Task directions — Repeat exactly the lines below that lie between the line with "the same order." and the line with "PE. No cycle.", counting both of those lines as part of the answer.

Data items
----------------
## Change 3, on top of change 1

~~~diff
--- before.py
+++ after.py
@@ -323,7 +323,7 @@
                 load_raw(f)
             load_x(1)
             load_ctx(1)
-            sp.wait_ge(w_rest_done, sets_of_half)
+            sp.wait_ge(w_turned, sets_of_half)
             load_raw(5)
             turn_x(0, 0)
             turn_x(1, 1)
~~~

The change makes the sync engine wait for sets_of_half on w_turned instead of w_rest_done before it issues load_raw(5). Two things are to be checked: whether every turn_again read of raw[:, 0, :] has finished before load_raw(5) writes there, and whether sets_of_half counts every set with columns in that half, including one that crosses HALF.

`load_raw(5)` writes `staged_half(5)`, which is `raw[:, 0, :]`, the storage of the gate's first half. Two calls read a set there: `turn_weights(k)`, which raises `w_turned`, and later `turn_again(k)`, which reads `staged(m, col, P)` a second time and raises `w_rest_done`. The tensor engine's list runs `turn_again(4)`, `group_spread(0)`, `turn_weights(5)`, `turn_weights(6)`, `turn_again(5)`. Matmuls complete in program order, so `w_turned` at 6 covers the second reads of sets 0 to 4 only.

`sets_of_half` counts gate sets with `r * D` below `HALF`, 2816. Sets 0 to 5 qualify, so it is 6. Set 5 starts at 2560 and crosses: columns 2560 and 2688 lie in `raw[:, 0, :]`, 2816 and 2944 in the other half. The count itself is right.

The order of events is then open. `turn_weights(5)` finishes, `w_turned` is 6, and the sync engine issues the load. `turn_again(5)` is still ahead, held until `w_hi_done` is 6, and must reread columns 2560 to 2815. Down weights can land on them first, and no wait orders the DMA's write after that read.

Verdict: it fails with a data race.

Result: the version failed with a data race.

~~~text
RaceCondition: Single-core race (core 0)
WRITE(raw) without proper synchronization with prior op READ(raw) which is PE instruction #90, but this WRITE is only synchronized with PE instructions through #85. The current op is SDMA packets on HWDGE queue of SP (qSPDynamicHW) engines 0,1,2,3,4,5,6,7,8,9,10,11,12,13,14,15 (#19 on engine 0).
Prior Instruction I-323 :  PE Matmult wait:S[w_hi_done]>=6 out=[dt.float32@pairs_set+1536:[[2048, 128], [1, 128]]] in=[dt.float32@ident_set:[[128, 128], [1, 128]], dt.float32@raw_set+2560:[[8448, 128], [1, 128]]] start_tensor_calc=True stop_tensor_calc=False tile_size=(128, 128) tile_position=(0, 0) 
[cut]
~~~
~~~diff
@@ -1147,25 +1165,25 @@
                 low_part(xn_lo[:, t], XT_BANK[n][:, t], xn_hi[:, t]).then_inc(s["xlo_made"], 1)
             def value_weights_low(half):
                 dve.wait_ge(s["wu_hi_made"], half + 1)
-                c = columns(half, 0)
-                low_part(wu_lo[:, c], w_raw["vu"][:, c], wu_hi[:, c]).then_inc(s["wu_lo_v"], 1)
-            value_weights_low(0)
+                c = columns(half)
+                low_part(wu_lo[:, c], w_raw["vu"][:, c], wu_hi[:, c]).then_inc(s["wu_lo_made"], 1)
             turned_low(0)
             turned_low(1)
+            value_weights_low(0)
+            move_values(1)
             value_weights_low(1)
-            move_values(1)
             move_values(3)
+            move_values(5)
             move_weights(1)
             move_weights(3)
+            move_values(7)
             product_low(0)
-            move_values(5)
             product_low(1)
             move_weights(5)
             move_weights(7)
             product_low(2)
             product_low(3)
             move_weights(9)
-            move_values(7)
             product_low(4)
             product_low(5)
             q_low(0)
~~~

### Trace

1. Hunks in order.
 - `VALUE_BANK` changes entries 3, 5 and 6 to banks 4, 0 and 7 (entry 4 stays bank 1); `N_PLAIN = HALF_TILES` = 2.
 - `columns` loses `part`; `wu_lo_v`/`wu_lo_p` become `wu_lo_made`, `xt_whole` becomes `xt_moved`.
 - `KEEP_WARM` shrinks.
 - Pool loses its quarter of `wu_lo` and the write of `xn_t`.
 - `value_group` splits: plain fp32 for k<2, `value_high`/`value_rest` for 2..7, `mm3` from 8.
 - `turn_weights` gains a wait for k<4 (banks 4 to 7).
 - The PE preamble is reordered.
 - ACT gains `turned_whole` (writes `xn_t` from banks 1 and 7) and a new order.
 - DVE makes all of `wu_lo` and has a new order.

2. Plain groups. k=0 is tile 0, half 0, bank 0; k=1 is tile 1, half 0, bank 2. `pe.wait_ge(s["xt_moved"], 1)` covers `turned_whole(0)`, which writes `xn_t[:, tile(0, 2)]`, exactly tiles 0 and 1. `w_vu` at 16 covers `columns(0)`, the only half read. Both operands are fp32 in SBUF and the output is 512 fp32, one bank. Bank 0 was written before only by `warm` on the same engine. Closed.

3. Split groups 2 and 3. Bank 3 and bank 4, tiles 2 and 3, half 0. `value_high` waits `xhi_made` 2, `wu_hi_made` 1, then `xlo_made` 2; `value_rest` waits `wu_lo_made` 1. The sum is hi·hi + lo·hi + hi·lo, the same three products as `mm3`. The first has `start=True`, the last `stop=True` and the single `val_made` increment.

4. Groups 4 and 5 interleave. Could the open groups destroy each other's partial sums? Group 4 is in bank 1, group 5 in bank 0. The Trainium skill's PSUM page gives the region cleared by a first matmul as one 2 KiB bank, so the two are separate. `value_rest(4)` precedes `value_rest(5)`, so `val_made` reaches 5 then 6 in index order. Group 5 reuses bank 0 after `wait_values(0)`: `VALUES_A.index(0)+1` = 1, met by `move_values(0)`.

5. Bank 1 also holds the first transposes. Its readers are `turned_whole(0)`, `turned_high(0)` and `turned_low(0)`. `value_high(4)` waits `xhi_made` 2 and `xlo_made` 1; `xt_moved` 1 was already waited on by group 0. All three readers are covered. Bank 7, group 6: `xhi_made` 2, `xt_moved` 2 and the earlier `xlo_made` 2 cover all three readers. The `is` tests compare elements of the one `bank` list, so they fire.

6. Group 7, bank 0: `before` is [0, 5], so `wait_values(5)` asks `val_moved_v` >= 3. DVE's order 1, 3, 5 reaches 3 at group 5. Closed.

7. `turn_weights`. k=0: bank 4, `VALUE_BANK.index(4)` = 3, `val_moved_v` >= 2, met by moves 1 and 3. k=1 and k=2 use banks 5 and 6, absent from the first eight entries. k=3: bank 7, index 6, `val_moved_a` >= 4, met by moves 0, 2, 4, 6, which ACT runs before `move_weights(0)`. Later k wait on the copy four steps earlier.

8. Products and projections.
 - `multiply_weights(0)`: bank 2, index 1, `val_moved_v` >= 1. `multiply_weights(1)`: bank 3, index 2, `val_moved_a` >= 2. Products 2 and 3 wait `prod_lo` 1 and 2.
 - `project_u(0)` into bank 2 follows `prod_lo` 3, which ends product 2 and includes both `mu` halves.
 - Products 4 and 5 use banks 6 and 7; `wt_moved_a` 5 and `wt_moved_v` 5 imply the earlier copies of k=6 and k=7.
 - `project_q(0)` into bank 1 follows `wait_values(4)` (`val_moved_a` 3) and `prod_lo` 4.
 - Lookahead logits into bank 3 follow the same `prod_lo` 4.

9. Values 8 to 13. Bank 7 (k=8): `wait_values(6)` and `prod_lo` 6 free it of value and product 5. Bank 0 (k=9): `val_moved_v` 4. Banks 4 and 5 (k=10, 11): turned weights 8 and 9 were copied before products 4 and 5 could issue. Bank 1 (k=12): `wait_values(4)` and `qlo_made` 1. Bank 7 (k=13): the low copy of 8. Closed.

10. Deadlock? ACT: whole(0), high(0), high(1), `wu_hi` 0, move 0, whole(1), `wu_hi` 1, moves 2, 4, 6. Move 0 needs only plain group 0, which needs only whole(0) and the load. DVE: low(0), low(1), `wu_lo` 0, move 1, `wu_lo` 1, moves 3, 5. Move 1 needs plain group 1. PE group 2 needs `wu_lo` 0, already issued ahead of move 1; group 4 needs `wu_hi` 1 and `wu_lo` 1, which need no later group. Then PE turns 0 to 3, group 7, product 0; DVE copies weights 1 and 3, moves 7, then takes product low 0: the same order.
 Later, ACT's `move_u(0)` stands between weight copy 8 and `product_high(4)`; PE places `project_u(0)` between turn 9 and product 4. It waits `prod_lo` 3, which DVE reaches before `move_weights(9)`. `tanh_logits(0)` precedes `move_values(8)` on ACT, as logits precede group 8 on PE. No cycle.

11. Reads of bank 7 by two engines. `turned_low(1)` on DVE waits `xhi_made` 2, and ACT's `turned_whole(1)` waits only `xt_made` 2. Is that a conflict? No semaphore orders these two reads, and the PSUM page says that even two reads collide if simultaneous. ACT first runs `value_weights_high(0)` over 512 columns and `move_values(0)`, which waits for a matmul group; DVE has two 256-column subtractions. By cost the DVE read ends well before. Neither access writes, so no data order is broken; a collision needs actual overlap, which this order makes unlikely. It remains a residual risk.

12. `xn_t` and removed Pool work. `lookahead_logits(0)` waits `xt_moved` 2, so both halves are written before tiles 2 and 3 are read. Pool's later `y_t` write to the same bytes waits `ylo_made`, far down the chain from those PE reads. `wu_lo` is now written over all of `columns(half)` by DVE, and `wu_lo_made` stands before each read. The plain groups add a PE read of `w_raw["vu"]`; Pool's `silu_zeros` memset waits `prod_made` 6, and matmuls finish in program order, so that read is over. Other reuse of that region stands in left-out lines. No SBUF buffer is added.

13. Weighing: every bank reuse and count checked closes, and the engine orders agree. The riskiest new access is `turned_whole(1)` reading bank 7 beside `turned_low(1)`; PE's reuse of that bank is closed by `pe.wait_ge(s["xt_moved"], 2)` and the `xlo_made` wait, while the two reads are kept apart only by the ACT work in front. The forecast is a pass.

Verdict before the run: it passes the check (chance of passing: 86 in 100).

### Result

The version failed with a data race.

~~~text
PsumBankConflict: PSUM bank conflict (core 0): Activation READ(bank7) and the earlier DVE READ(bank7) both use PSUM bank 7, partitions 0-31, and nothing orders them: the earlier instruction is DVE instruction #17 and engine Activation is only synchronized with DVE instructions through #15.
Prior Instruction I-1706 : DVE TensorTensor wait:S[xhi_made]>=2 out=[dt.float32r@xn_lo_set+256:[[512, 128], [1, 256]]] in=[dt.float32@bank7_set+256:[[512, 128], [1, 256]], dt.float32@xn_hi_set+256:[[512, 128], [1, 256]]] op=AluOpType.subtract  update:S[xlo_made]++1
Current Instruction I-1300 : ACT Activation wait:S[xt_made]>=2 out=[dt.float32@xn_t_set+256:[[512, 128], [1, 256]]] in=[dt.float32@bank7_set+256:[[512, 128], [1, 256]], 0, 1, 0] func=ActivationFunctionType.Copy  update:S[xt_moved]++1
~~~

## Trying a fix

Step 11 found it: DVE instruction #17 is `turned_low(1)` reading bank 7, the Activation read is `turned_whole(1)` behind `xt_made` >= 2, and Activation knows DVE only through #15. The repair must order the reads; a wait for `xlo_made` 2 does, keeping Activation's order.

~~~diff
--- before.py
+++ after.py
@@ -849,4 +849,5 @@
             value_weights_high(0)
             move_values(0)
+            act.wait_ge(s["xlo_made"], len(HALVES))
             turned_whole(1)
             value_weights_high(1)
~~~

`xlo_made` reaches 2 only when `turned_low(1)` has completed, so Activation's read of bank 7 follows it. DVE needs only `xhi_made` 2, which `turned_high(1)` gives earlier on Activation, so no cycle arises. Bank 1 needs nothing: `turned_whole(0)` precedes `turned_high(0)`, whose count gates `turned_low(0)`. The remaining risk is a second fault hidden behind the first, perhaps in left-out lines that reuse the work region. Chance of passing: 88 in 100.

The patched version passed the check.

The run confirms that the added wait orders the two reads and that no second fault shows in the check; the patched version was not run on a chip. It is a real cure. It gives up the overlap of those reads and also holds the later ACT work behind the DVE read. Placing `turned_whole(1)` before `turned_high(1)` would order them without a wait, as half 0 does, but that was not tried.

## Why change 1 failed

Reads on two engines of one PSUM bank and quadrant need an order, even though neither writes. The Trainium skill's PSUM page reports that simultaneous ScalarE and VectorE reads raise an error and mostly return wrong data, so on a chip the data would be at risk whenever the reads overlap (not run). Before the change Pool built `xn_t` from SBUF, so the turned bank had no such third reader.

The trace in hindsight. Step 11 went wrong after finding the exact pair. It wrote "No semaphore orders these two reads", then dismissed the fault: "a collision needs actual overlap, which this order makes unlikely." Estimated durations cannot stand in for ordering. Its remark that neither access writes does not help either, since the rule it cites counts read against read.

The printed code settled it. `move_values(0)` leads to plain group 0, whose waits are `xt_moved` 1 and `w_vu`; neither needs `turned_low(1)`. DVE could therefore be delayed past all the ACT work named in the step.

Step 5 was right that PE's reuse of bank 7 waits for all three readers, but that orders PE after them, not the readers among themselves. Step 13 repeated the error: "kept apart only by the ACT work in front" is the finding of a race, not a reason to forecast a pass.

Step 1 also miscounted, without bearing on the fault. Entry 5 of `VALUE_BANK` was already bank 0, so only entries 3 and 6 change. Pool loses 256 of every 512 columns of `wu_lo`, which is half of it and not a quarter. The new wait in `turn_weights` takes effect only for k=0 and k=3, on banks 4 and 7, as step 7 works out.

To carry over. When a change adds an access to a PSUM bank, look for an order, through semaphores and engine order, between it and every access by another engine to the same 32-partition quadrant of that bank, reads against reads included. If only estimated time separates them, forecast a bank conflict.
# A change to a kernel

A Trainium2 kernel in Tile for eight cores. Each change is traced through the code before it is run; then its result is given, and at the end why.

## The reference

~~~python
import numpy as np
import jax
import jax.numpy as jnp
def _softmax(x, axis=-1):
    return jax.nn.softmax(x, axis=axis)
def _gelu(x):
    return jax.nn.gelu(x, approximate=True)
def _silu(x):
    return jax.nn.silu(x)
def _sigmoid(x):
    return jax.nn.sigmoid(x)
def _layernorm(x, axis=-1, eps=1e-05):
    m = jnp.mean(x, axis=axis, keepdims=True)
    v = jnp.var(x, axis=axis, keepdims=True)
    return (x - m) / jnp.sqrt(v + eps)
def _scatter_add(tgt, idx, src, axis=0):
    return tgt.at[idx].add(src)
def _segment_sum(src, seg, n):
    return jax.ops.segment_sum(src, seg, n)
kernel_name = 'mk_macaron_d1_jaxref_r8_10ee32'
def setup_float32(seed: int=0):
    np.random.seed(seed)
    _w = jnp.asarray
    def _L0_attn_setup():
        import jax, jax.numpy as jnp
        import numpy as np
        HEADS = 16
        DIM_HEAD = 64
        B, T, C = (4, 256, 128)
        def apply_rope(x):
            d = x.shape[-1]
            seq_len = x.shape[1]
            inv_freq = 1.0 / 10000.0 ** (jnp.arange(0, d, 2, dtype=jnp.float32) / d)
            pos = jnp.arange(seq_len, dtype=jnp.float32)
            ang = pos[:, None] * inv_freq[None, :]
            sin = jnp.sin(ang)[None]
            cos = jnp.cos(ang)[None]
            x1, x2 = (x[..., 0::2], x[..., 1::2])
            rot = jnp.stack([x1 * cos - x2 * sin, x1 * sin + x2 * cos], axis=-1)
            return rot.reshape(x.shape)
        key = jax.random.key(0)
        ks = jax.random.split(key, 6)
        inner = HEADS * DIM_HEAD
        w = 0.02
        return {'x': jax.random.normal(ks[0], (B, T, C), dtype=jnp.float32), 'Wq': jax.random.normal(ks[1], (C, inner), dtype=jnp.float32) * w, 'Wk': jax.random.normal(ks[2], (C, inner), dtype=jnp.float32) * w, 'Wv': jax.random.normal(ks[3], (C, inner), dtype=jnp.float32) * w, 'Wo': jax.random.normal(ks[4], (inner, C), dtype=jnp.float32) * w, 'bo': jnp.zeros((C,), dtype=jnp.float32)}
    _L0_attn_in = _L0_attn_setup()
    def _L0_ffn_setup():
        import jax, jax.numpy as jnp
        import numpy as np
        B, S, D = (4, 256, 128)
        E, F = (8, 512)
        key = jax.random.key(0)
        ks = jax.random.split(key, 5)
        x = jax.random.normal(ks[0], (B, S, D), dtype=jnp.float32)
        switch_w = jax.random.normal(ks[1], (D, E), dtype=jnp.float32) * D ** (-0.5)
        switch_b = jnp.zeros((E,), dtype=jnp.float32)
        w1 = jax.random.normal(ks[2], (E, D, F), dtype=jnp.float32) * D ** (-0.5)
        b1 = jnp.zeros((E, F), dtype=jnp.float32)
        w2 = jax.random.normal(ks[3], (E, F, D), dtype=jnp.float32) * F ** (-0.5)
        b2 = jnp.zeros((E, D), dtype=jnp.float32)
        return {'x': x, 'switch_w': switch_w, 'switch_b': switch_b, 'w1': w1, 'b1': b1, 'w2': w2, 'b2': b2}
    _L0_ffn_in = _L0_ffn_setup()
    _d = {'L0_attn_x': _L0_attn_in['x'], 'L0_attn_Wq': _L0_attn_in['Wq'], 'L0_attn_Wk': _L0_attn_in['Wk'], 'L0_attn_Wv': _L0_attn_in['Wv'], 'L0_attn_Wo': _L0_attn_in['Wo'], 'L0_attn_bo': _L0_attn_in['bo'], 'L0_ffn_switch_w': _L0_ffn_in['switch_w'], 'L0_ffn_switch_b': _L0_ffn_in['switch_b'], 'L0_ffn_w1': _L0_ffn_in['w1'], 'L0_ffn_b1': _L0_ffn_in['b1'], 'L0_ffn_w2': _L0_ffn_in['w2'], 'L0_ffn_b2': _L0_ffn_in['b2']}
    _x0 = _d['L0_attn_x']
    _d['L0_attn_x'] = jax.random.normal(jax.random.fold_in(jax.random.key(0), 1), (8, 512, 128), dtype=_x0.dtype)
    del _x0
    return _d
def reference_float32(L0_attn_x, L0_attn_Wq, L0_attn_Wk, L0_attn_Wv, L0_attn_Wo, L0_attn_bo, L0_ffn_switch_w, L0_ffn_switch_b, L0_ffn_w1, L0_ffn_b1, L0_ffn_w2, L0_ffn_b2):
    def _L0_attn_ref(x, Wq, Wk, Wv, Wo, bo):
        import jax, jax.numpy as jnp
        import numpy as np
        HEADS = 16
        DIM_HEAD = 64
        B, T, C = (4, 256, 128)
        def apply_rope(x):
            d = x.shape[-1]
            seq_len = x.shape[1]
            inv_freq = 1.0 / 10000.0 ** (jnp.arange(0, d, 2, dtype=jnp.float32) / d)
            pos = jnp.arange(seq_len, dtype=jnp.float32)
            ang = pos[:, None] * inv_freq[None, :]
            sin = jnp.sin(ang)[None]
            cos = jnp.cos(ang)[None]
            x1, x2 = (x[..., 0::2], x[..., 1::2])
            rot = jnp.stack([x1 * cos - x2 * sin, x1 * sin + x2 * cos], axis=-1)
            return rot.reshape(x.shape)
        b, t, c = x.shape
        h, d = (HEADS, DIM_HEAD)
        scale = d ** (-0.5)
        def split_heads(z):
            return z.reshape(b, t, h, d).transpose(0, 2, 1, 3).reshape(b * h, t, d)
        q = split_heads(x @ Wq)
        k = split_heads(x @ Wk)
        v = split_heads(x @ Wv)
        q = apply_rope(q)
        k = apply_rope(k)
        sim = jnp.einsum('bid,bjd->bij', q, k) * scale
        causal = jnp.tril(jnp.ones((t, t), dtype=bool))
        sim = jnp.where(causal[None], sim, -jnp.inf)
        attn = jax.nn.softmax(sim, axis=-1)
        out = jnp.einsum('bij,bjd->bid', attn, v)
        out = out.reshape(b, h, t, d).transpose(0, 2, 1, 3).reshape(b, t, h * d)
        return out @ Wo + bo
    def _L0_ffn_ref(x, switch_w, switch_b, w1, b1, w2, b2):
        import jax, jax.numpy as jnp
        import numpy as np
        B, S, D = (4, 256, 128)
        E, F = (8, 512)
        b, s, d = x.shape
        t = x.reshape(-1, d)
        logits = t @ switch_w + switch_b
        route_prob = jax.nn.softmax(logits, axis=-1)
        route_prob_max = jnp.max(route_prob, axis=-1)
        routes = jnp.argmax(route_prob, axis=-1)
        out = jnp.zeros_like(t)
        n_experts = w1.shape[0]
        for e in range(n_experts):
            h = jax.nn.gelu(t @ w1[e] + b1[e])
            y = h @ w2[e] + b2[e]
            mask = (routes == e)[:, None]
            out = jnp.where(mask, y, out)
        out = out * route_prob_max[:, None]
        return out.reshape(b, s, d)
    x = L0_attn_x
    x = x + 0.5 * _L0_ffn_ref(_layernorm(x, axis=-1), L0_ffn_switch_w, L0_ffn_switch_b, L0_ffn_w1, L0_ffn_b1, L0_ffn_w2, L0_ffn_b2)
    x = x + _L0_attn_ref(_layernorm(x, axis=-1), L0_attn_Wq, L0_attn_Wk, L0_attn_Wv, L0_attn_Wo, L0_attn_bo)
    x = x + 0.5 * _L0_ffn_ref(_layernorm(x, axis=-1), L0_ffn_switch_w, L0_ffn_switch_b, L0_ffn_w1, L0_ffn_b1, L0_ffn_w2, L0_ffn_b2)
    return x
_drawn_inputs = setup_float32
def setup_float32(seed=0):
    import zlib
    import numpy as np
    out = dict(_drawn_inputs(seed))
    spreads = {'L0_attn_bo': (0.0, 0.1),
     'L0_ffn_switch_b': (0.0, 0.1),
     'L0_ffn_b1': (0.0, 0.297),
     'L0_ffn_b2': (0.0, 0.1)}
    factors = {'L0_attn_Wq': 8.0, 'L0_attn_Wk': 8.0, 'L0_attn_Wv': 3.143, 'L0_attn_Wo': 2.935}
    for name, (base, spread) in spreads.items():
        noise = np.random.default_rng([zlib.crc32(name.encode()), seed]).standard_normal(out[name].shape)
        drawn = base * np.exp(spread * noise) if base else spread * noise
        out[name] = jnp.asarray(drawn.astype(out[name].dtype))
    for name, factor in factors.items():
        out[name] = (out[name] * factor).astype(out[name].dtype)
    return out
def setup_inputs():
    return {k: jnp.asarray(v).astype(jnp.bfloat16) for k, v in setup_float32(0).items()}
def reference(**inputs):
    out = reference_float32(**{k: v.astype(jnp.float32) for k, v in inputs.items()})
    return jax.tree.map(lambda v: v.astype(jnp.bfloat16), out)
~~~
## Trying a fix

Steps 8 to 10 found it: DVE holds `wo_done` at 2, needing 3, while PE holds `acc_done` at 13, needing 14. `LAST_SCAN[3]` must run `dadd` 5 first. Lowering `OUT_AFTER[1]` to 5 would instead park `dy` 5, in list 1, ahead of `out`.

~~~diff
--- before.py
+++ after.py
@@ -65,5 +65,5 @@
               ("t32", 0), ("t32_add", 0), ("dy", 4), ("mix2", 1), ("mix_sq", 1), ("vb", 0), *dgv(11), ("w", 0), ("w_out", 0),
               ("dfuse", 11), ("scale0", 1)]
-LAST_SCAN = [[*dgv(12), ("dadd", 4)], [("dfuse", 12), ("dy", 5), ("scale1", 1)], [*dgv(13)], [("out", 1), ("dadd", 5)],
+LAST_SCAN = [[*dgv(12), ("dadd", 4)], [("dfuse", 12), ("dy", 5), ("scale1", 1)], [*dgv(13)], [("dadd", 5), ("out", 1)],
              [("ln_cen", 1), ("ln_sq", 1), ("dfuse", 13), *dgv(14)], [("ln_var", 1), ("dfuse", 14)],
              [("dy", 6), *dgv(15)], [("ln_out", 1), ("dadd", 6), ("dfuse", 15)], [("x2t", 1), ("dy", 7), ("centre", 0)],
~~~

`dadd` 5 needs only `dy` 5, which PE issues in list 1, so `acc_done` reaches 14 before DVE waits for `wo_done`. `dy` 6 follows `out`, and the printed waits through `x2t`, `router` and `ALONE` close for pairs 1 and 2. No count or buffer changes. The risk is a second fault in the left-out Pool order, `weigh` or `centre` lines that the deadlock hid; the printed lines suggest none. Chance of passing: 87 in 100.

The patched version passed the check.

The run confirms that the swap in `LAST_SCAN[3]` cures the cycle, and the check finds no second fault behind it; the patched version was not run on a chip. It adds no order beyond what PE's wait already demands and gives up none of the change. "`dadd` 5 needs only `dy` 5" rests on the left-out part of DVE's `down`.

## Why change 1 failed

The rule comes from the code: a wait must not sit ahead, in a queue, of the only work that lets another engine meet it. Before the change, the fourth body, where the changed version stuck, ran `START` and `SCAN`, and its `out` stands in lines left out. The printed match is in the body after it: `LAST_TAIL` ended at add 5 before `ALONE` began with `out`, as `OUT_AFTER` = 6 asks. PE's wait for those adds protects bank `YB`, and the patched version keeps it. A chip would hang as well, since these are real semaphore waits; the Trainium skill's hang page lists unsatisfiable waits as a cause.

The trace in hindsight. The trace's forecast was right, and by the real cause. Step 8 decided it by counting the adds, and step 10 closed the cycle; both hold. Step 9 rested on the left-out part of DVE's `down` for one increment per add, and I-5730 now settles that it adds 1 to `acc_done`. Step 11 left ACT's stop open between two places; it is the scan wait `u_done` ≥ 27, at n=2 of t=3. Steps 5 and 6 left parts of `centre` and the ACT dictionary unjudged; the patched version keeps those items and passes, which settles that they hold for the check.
----------------
Task answer —
10. Deadlock? ACT: whole(0), high(0), high(1), `wu_hi` 0, move 0, whole(1), `wu_hi` 1, moves 2, 4, 6. Move 0 needs only plain group 0, which needs only whole(0) and the load. DVE: low(0), low(1), `wu_lo` 0, move 1, `wu_lo` 1, moves 3, 5. Move 1 needs plain group 1. PE group 2 needs `wu_lo` 0, already issued ahead of move 1; group 4 needs `wu_hi` 1 and `wu_lo` 1, which need no later group. Then PE turns 0 to 3, group 7, product 0; DVE copies weights 1 and 3, moves 7, then takes product low 0: the same order.
 Later, ACT's `move_u(0)` stands between weight copy 8 and `product_high(4)`; PE places `project_u(0)` between turn 9 and product 4. It waits `prod_lo` 3, which DVE reaches before `move_weights(9)`. `tanh_logits(0)` precedes `move_values(8)` on ACT, as logits precede group 8 on PE. No cycle.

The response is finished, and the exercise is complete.